<!-- Content Here -->

Where content meets technology

Apr 15, 2013

Control vs. Delegation

A couple of months ago, I fell in love with the Platform as a Service (PaaS) Heroku for a new web application that we are building. Compared to managing a farm of EC2 instances and other Amazon Web Services (AWS) products, Heroku seemed like a dream. Set up is ridiculously easy and a simple Git push command deploys your application. You don't need to think through things like failover and escalation procedures. It is just supposed to work. Then I read this article about Heroku on the Rap Genius blog and all of the sudden the dream started to sound too good to be true. This article on The Virtualization Practice nicely summarizes the different perspectives between Rap Genius, Heroku, and New Relic. To summarize even further, Heroku and New Relic were not transparent about the performance of the entire system and this prevented Rap Genius from being able to cost-effectively scale their application.

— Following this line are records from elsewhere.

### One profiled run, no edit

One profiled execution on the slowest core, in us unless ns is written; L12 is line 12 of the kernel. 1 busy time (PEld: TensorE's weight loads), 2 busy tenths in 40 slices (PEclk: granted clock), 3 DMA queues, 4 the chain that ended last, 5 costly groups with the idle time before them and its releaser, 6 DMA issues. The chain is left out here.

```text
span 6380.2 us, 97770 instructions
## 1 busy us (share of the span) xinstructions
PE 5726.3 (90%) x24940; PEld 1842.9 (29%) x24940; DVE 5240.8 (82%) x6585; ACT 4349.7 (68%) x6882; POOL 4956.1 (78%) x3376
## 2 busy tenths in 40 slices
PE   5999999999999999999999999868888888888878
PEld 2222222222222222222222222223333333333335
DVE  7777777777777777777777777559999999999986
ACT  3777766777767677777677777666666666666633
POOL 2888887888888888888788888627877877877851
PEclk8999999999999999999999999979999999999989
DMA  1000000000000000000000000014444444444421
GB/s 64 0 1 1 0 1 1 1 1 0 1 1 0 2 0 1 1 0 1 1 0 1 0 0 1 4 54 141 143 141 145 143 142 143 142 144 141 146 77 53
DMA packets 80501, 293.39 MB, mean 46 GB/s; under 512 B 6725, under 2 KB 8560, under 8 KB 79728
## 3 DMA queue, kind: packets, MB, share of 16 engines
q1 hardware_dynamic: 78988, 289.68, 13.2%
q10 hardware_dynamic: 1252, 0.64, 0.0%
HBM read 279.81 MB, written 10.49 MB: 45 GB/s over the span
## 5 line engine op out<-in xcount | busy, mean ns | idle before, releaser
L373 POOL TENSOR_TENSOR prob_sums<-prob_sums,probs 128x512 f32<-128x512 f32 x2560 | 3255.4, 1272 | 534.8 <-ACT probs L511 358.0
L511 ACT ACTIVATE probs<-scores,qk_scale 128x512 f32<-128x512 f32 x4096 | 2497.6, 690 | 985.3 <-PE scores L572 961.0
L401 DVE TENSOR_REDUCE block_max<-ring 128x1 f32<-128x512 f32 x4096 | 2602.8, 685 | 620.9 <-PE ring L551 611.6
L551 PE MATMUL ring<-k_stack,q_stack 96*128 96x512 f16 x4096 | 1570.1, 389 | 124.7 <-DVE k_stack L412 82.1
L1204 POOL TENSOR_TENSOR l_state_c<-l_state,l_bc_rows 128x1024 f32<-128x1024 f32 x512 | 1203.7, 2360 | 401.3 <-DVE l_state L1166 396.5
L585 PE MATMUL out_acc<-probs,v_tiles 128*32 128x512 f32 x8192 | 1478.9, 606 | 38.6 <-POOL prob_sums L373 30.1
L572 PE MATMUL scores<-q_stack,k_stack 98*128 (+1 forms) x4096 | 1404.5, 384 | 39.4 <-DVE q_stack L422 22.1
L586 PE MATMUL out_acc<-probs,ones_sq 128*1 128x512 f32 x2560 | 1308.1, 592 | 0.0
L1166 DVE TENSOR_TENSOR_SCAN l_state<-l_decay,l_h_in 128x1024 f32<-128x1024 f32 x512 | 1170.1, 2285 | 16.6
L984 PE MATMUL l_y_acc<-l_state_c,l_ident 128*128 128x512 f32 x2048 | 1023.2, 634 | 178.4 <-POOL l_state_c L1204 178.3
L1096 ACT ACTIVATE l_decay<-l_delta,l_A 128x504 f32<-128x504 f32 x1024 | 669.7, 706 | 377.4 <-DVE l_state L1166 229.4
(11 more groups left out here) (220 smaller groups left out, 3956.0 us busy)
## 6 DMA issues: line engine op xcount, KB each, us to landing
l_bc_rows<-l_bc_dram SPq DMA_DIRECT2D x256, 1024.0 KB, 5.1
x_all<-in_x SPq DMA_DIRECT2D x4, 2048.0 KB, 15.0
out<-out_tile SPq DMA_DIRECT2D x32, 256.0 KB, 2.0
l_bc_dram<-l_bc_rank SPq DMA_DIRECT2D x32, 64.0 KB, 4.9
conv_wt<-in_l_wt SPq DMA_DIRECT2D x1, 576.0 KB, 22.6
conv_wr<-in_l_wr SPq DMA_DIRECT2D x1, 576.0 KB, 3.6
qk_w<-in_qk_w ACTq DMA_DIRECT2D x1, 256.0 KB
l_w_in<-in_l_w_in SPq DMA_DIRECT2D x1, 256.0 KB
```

In my case, I stuck with Heroku for a while and may have continued with it but I ran into an issue where I could not easily install a Python library and that hassle, combined with the seeds of doubt already sowed, sent me back to hosting directly on AWS. I still think that Heroku offers tremendous practicality and value to many different types of applications. But like with any choice, there are trade-offs. The big one with a PaaS like Heroku seems to be Control vs. Delegation. You can't really have both. If you want complete control over something, there is no way to avoid responsibility for it. With Heroku, if there is an incident or the site is slow, I would just have to say "Heroku is having a bad day," and get on with my own good day. I wouldn't be frantically trying to resolve the problem because my lack of control would render me powerless. Of course, that wouldn't protect me from blame. Blame would be applied retroactively for making the decision to host on Heroku in the first place (back when I had control).

With AWS, I have a little more control. I can design an architecture that spans different availability zones and regions. I can even create a mirror site on another hosting provider. But that means more effort and money. If I wanted even more control, I could host the sites on our own servers in some colocation facility. But every step towards full control doesn't necessarily reduce risk. It just shifts it. When I have more control, the sources of risk are my own failures in design and planning. And in my case, I just don't trust my knowledge of network and server administration to be better than the specialists. Like with any decision, you need to find a balance: you need enough control to fulfill your responsibilities but not so much that you exceed your capability to handle it.

Jul 05, 2012

Can Outages be Good for the Cloud?

I was just thinking about the recent AWS outage and came to the conclusion that infrequent events like this probably help Amazon. While the first wave of response is usually criticism and doubt, the end result is probably increased adoption. Here is why. I don't think that events like these are chasing anyone away from the cloud. The reality is that technology occasionally breaks — especially under extreme conditions. No matter where you have a data center, bad events are going to happen. I was just talking to a friend who works in the Baltimore area and their self-hosted site has been down for days due to power outages. When people take a close look, they realize that most cannot provide better availability than cloud computing resources.

Rather than abandon the cloud, I expect that most customers will do what I found myself doing: the opposite — increase their cloud investment. If they were in one availability zone, they will expand their cluster to get into multiple availability zones and even multiple regions (which I am doing). They will create warm standby servers to switch over to in the event of a catastrophic failure. All these changes increases their monthly AWS bill and leads to higher Amazon revenues. It's just like the insurance business. The best time to sell new policies is right after an unlikely disaster, which is also usually the least likely time for the disaster to happen again (especially when new controls are put in place to prevent it).

Jul 02, 2012

Cloud Blues

I have a site that was affected by the recent AWS outage that took out Netflix, Instagram, and Pinterest on Friday. I thought I was in the clear when I checked on Friday. But I when I checked again on Sunday evening, my site was down. The problem was that the database didn't come back correctly. Last night I went through the restore procedure and the restore tool has been stuck in process all night. After buying a support contract, I learned that it hangs when the backup is corrupt. All of the support documentation says to just wait it out. I am still working with support to get a good backup.

This is very frustrating. The only comfort is that sites much bigger and more important than mine have also been taken down. The news about those big sites makes it easier to explain the issue to my users. It definitely beats having to say that I did something stupid.